Redis源码解析:23sentinel(四)故障转移流程

Redis哨兵源码解析:故障转移流程详解
本文详细介绍了Redis Sentinel的故障转移流程,包括六个主要状态:WAIT_START, SELECT_SLAVE, SEND_SLAVEOF_NOONE, WAIT_PROMOTION, RECONF_SLAVES, UPDATE_CONFIG。在每个状态中,解释了其功能、处理函数及状态转换的条件,阐述了哨兵如何选择新主节点、重新配置从节点等关键步骤,展示了哨兵在故障恢复过程中的决策逻辑。" 112813592,10544501,Android ZIP解压缩与进度跟踪,"['Android开发', 'ZIP', '文件处理']

十:故障转移流程中的状态转换

         当哨兵针对某个主节点进行故障转移时,该主节点的故障转移状态master->failover_state,要依次经历下面六个状态:

SENTINEL_FAILOVER_STATE_WAIT_START

SENTINEL_FAILOVER_STATE_SELECT_SLAVE

SENTINEL_FAILOVER_STATE_SEND_SLAVEOF_NOONE

SENTINEL_FAILOVER_STATE_WAIT_PROMOTION

SENTINEL_FAILOVER_STATE_RECONF_SLAVES

SENTINEL_FAILOVER_STATE_UPDATE_CONFIG

 

         在哨兵的“主函数”sentinelHandleRedisInstance中,通过sentinelFailoverStateMachine函数进行故障转移状态的转换。它的代码如下:

void sentinelFailoverStateMachine(sentinelRedisInstance *ri) {
    redisAssert(ri->flags & SRI_MASTER);

    if (!(ri->flags & SRI_FAILOVER_IN_PROGRESS)) return;

    switch(ri->failover_state) {
        case SENTINEL_FAILOVER_STATE_WAIT_START:
            sentinelFailoverWaitStart(ri);
            break;
        case SENTINEL_FAILOVER_STATE_SELECT_SLAVE:
            sentinelFailoverSelectSlave(ri);
            break;
        case SENTINEL_FAILOVER_STATE_SEND_SLAVEOF_NOONE:
            sentinelFailoverSendSlaveOfNoOne(ri);
            break;
        case SENTINEL_FAILOVER_STATE_WAIT_PROMOTION:
            sentinelFailoverWaitPromotion(ri);
            break;
        case SENTINEL_FAILOVER_STATE_RECONF_SLAVES:
            sentinelFailoverReconfNextSlave(ri);
            break;
    }
}

        

         下面分别讲解每个状态及其处理函数。

 

1:SENTINEL_FAILOVER_STATE_WAIT_START

         上一章讲过,在哨兵的“主函数”sentinelHandleRedisInstance中,调用sentinelStartFailoverIfNeeded函数判断是否可以开始一次故障转移流程。当条件满足后,就会调用sentinelStartFailover函数,开始新一轮的故障转移流程。在该函数中,就会将该主节点的故障转移状态置为SENTINEL_FAILOVER_STATE_WAIT_START。
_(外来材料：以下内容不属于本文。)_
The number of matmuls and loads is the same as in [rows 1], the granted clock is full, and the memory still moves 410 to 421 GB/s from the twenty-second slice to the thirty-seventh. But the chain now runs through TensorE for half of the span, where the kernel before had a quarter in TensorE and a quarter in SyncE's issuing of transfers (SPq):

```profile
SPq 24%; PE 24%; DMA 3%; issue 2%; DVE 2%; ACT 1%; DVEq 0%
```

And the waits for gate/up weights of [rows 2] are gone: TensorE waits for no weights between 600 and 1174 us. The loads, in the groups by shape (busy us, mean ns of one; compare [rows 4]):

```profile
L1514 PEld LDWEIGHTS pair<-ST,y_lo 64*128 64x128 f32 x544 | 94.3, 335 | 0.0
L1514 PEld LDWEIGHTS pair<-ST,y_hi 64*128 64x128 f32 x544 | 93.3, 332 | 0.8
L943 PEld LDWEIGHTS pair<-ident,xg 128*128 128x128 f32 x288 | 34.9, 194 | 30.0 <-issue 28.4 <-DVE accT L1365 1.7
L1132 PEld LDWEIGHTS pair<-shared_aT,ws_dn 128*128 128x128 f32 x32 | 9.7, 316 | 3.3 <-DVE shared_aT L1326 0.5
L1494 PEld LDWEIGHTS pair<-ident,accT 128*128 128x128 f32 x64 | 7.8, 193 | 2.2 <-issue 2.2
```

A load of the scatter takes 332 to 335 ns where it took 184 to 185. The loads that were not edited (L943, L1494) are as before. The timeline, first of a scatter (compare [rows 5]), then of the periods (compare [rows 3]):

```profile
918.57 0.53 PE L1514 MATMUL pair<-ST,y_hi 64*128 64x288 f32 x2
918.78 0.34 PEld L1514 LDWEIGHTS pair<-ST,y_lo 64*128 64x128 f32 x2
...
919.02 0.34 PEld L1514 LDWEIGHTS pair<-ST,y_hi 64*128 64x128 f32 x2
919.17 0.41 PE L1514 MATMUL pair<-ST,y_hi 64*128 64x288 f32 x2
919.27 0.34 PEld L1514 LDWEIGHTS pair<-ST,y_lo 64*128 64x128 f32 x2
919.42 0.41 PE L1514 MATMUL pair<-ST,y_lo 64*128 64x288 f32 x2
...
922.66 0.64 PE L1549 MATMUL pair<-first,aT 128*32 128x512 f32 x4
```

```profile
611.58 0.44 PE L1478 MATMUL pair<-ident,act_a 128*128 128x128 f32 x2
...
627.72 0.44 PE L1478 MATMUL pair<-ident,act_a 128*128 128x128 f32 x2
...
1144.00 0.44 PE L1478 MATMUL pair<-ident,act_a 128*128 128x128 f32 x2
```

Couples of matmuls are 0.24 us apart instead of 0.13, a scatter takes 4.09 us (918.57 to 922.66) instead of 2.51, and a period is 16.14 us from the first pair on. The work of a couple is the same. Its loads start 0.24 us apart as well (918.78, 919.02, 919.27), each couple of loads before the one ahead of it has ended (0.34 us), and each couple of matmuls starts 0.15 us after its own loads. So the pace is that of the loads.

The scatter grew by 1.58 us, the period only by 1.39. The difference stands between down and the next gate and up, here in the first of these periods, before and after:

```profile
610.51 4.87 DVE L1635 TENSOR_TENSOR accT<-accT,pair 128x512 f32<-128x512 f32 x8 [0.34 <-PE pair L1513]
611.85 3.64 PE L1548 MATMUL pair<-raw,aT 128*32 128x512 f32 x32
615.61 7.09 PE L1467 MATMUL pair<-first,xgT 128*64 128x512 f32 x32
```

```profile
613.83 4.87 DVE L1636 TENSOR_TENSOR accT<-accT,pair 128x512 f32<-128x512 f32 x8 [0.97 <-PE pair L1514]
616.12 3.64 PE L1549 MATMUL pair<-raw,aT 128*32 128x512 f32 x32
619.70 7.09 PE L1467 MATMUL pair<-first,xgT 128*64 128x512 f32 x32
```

         一旦哨兵开始一次故障转移流程时,该哨兵第一件事就是向其他所有哨兵发送”is-master-down-by-addr”命令进行拉票。然后就是调用sentinelFailoverWaitStart函数处理当前状态。

         sentinelFailoverWaitStart函数的代码如下:

void sentinelFailoverWaitStart(sentinelRedisInstance *ri) {
    char *leader;
    int isleader;

    /* Check if we are the leader for the failover epoch. */
    leader = sentinelGetLeader(ri, ri->failover_epoch);
    isleader = leader && strcasecmp(leader,server.runid) == 0;
    sdsfree(leader);

    /* If I'm not the leader, and it is not a forced failover via
     * SENTINEL FAILOVER, then I can't continue with the failover. */
    if (!isleader && !(ri->flags & SRI_FORCE_FAILOVER)) {
        int election_timeout = SENTINEL_ELECTION_TIMEOUT;

        /* The election timeout is the MIN between SENTINEL_ELECTION_TIMEOUT
         * and the configured failover timeout. */
        if (election_timeout > ri->failover_timeout)
            election_timeout = ri->failover_timeout;
        /* Abort the failover if I'm not the leader after some time. */
        if (mstime() - ri->failover_start_time > election_timeout) {
            sentinelEvent(REDIS_WARNING,"-failover-abort-not-elected",ri,"%@");
            sentinelAbortFailover(ri);
        }
        return;
    }
    sentinelEvent(REDIS_WARNING,"+elected-leader",ri,"%@");
    ri->failover_state = SENTINEL_FAILOVER_STATE_SELECT_SLAVE;
    ri->failover_state_change_time = mstime();
    sentinelEvent(REDIS_WARNING,"+failover-state-select-slave",ri,"%@");
}

         当前哨兵,在调用sentinelStartFailover函数发起故障转移流程时,会将当前选举纪元sentinel.current_epoch记录到ri->failover_epoch中。因此,本函数首先根据ri->failover_epoch,调用函数sentinelGetLeader得到本界选举的结果leader。如果本界选举尚无人获得超过半数的选票,则leader为NULL;

         如果当前哨兵还没有赢得选举,并且主节点标志位中没有设置SRI_FORCE_FAILOVER标记,说明当前哨兵还没有获得足够的选票,暂时不能继续进行接下来的故障转移流程,需要直接返回。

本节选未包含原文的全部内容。